This weekend is the sold-out Great American Beer Festival in Denver, a celebration of craft beer and the delicious results offered when the mighty quartet of hops, grains, yeast and water collide.

Though humans have brewed beer since the time of Mesopotamia, it wasn’t until recently that beer moved from a populist elixir to a gourmet beverage via the microbrewery and craft beer movements.

And the craft scene is, ahem, hoppin’ with cities like Asheville, North Carolina, boasting one beer brewery per 8,000 people.

With this perfect storm of increasing demand for artisan beer and multiplying breweries with novel approaches to producing it, it was only a matter of time before makers and techies got involved.

Parallel with the explosion of craft beers is the hobby of homebrewing, which is becoming more high tech with each batch. The crowdfunded BrewNanny takes much of the guesswork out of brewing, replacing the fermentation lock with a small sensor that monitors temperature, fermentation, light and other factors that affect the quality of the wort (pre-beer).

If anything goes awry, the BrewNanny sends alerts wirelessly to connected devices. Additionally, the BrewNanny offers guidance throughout the brewing process, and the beautiful dashboard interface lets homebrewers visualize the health of beers.

For homebrew masters looking to automate the process even further with technology, enter the Brewbot. Brewbot includes both the hardware (mash tun, kettle, etc.) and software (mobile apps) to provide a complete brewing setup out of the box.

While Brewbot will certainly find a market with hobbyists who enjoy considerable expendable income, it more importantly can help small businesses interested in breaking into the booming beer market to quickly put out a consistent and sophisticated product without taking up much space, all the while allowing the user to experiment with recipes sans the oft-tedious process.

The Brewbot process is remarkably simple: you dump in the ingredients purchased from your local homebrew shop, input the desired recipe into the mobile app and Brewbot takes it from there — from the boiling to fermentation.

Like BrewNanny, Brewbot comes packed with sensors that send connected devices vitals on the health and readiness of the beer. Unlike BrewNanny, Brewbot handles all the particulars itself, only alerting you when ingredients need to be added. Though not yet available on the market, Brewbot (just under $4,000) currently accepts pre-orders.

Of course, there is also far less intensive (and cheaper) beer technology. Apps such as iBrewMaster and BrewPal have become the industry standard in terms of sharing and organizing personal brewing, and are both wildly popular.

San Antonio-based developer Monks Toolbox exclusively builds apps for homebrewers and businesses. One of their products, Batch It, provides a cloud-based solution to managing all the logistics of the brewing process — keeping stock of inventory, saving favorite recipes, tracking the progress of current batches and more. It’s a veritable Swiss army knife for keeping your brewing organized, and will be available in Beta in the near future.

Their other product, OnTap, helps restaurants and bars manage rotating craft taps.

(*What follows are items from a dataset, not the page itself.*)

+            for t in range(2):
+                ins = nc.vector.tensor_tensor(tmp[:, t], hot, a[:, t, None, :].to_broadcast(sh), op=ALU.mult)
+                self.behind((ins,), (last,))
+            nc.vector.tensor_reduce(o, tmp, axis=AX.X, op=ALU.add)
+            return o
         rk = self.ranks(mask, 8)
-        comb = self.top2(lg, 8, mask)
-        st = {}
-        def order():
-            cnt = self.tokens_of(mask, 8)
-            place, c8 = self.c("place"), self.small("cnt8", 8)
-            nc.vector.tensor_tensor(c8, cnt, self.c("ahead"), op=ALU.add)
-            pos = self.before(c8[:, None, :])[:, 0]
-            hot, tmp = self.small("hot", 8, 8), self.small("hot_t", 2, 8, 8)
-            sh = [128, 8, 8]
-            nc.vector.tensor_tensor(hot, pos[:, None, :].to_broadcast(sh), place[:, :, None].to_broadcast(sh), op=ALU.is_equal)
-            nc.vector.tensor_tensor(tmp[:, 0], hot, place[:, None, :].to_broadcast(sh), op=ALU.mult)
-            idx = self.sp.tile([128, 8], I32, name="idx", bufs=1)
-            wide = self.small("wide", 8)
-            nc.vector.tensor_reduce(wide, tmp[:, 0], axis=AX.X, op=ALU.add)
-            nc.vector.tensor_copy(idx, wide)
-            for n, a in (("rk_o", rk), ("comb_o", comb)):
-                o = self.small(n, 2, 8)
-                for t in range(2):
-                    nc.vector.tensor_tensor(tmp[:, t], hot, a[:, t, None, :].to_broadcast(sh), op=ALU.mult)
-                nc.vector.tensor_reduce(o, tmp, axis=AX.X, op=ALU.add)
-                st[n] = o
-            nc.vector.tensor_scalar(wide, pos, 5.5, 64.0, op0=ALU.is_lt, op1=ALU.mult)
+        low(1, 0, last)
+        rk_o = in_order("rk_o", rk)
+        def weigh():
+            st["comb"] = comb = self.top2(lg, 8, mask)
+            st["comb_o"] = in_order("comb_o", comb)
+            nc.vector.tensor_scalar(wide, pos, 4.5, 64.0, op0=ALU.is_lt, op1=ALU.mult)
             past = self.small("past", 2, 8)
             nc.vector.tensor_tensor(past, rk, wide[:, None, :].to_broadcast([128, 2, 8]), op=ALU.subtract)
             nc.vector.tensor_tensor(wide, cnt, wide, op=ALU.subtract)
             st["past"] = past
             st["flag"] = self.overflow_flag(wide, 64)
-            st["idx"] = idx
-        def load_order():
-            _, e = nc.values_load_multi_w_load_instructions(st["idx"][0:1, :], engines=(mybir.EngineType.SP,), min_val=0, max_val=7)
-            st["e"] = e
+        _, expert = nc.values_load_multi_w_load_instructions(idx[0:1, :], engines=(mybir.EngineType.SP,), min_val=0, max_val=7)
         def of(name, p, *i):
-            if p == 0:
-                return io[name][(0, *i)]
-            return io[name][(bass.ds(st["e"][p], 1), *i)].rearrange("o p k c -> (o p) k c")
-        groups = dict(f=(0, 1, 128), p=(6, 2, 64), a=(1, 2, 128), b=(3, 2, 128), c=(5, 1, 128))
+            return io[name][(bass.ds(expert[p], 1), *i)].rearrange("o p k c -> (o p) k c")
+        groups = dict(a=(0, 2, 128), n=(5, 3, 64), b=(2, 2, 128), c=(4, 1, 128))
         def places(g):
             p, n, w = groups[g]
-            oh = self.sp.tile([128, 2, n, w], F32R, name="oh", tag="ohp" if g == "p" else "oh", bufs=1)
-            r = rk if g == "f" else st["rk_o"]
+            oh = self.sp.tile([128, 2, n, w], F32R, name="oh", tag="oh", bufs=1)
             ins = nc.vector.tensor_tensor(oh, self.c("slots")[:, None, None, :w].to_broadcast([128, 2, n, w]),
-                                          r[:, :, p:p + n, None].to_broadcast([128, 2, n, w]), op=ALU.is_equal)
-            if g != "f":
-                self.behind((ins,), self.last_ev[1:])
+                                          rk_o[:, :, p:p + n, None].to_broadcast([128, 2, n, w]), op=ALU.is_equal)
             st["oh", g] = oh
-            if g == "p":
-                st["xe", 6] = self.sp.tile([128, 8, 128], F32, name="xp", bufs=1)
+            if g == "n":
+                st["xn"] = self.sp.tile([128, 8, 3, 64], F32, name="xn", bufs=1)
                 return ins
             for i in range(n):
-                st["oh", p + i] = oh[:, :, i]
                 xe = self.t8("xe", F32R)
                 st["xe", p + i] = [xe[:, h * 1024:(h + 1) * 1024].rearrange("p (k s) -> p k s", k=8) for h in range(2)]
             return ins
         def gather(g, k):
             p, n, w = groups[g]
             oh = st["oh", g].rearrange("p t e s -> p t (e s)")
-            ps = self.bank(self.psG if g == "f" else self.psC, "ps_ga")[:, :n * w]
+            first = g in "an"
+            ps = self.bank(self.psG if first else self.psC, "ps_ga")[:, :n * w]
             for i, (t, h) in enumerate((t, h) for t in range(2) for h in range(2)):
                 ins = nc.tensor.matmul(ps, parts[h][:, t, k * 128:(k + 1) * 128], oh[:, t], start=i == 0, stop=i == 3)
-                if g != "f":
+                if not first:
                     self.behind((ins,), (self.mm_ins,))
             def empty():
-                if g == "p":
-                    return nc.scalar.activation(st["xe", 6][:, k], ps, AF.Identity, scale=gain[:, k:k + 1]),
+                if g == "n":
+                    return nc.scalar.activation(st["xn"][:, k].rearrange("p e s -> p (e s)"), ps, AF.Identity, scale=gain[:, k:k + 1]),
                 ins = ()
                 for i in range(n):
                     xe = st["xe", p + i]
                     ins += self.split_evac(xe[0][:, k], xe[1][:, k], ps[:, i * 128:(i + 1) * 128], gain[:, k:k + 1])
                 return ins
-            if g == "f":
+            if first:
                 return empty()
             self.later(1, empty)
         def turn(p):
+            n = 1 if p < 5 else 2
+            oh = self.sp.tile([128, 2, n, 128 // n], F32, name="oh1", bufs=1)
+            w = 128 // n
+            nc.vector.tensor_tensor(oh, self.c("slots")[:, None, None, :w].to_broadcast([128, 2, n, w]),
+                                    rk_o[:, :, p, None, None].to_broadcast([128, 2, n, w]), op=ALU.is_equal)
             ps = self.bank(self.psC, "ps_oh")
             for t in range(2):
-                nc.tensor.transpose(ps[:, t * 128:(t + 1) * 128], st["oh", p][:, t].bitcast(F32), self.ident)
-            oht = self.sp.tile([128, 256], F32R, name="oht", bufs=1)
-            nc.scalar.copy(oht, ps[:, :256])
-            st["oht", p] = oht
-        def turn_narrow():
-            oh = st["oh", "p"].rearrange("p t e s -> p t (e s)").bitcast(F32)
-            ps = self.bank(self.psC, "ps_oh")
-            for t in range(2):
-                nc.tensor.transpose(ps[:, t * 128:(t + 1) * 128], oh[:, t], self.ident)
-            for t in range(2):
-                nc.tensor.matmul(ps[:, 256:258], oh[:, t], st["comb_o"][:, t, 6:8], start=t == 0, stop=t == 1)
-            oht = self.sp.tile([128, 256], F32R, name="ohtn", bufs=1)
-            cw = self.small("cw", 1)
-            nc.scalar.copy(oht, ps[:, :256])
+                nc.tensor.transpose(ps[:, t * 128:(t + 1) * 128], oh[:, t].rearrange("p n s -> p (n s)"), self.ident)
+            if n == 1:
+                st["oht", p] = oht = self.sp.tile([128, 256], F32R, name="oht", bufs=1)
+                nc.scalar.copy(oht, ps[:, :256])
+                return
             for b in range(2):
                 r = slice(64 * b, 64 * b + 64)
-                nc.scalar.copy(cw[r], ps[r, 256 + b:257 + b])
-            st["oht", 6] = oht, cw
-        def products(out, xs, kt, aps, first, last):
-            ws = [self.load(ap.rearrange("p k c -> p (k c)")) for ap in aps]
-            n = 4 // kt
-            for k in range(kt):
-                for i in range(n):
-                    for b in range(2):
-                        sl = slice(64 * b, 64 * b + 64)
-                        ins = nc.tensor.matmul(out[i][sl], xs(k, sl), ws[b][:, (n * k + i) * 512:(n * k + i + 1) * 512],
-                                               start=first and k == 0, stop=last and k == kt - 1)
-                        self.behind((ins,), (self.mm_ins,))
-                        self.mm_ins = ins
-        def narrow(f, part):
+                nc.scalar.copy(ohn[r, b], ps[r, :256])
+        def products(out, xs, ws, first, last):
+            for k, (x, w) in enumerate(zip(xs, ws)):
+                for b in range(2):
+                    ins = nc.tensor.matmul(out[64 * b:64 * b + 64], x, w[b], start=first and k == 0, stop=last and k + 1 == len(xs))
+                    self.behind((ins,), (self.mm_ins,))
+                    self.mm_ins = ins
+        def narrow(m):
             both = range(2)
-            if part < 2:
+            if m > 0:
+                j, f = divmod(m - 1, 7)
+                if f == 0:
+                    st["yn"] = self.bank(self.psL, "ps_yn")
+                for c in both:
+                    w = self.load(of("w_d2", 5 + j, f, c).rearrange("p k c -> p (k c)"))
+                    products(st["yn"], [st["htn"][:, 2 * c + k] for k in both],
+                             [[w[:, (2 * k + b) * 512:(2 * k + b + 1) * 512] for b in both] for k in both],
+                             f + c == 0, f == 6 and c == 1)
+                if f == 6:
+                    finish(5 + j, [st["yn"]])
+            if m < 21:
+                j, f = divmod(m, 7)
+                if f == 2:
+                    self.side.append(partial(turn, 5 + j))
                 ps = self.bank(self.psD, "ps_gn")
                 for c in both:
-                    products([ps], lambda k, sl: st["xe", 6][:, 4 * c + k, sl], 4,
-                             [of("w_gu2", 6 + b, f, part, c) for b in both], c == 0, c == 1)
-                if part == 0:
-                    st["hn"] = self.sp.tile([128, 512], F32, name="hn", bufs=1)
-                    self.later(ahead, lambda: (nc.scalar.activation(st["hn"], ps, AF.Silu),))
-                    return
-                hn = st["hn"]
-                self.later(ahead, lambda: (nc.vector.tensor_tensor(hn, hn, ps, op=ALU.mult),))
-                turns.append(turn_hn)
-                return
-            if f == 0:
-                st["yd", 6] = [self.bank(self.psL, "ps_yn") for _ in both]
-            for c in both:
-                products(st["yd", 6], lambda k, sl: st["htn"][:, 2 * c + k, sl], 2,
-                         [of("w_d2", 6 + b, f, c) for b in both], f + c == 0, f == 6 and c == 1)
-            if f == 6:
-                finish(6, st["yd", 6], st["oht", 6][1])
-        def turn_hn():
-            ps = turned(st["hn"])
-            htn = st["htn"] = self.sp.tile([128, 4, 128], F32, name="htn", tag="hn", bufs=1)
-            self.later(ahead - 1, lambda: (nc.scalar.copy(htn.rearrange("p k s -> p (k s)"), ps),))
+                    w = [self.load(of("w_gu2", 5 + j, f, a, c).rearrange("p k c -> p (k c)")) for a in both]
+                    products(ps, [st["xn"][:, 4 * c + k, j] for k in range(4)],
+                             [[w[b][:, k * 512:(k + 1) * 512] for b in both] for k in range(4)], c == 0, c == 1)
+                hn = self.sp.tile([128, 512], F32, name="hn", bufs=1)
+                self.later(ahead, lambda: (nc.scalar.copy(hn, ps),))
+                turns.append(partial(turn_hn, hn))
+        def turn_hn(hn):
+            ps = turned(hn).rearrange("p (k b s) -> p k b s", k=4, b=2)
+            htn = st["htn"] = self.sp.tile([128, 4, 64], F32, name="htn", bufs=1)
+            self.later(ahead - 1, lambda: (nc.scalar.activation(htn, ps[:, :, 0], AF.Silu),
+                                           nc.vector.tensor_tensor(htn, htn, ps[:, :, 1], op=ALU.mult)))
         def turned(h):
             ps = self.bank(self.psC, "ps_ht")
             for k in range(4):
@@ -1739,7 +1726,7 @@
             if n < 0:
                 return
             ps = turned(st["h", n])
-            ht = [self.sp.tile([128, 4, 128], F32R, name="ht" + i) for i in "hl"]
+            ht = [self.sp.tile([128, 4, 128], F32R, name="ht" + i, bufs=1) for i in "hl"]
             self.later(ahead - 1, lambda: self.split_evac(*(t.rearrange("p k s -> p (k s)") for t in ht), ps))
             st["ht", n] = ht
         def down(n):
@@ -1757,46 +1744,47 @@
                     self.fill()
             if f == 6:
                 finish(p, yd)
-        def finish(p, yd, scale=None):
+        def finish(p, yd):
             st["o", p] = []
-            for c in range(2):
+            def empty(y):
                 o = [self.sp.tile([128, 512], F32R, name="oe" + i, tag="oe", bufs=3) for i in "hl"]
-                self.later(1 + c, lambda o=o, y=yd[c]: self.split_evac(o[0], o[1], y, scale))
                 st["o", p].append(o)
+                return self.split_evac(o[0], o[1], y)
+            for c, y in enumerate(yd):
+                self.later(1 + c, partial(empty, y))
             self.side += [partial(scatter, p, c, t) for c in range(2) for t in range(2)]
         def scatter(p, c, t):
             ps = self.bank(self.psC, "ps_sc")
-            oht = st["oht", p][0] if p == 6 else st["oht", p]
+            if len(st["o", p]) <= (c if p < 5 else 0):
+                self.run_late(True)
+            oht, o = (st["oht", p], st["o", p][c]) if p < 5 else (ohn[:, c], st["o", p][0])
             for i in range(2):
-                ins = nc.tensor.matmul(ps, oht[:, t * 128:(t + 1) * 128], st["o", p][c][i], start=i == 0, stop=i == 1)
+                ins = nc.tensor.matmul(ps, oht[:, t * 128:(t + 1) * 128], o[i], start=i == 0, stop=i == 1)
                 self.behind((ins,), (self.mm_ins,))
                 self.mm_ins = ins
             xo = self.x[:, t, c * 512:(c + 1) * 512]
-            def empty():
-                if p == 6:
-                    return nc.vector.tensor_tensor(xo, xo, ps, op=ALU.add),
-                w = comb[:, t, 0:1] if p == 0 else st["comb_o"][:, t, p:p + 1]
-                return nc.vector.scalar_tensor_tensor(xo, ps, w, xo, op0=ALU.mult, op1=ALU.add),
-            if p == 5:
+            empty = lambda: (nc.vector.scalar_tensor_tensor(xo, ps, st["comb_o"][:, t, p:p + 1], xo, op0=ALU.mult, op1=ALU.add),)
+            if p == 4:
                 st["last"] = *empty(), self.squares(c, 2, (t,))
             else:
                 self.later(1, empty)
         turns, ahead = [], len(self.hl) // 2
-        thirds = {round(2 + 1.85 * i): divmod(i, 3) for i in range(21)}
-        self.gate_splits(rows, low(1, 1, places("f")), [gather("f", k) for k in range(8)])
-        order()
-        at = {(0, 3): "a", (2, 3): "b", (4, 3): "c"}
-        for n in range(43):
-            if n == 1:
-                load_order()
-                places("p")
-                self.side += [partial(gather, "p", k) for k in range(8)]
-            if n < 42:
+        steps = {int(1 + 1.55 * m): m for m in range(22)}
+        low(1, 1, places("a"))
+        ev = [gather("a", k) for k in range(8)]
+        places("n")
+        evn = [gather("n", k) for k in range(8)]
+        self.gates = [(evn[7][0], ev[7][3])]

OnTap creates a clean, mobile-responsive interface for the bar or restaurant’s website, providing an easy and user-friendly way for businesses to keep an always up-to-date and accessible draft list for patrons and employees. The app also provides metrics on bestselling drafts, average keg life, menu-driven traffic and other valuable information. It’s now free for a limited time.

At Intel Developer Forum, Doug Davis, head of Intel’s Internet of Things group, pulled a pint from the Steady Serv iKeg, which collects data on consumption habits, accessible through a mobile app. It measures data about inventory, allowing bar managers to never get stuck with kegfuls of old beer. It can also track the weather and how it could affect drinking habits — a cooler day, say, could mean patrons would cozy up to a cream ale instead of a summery IPA.

Richard Beckwith at Intel Labs suggests “big data” might be the next big trend in beer technology.

“Let’s say a brewery notices that their ferment just isn’t progressing. They’ve got their recipe and their protocol, but it’s not doing what it normally does, so what do they do? If lots of breweries were to have data online, you could imagine an easier diagnostic process,” Beckwith said.

“With lots of others doing it, you can imagine data being online that would help, and with enough metadata associated with it, you could simply let the machine know what you’ve been doing, and it would let you know what the problem might be.”

In other words, as homebrewing tech makes its way to production breweries, we can all look forward to more consistent and, quite possibly, better beer.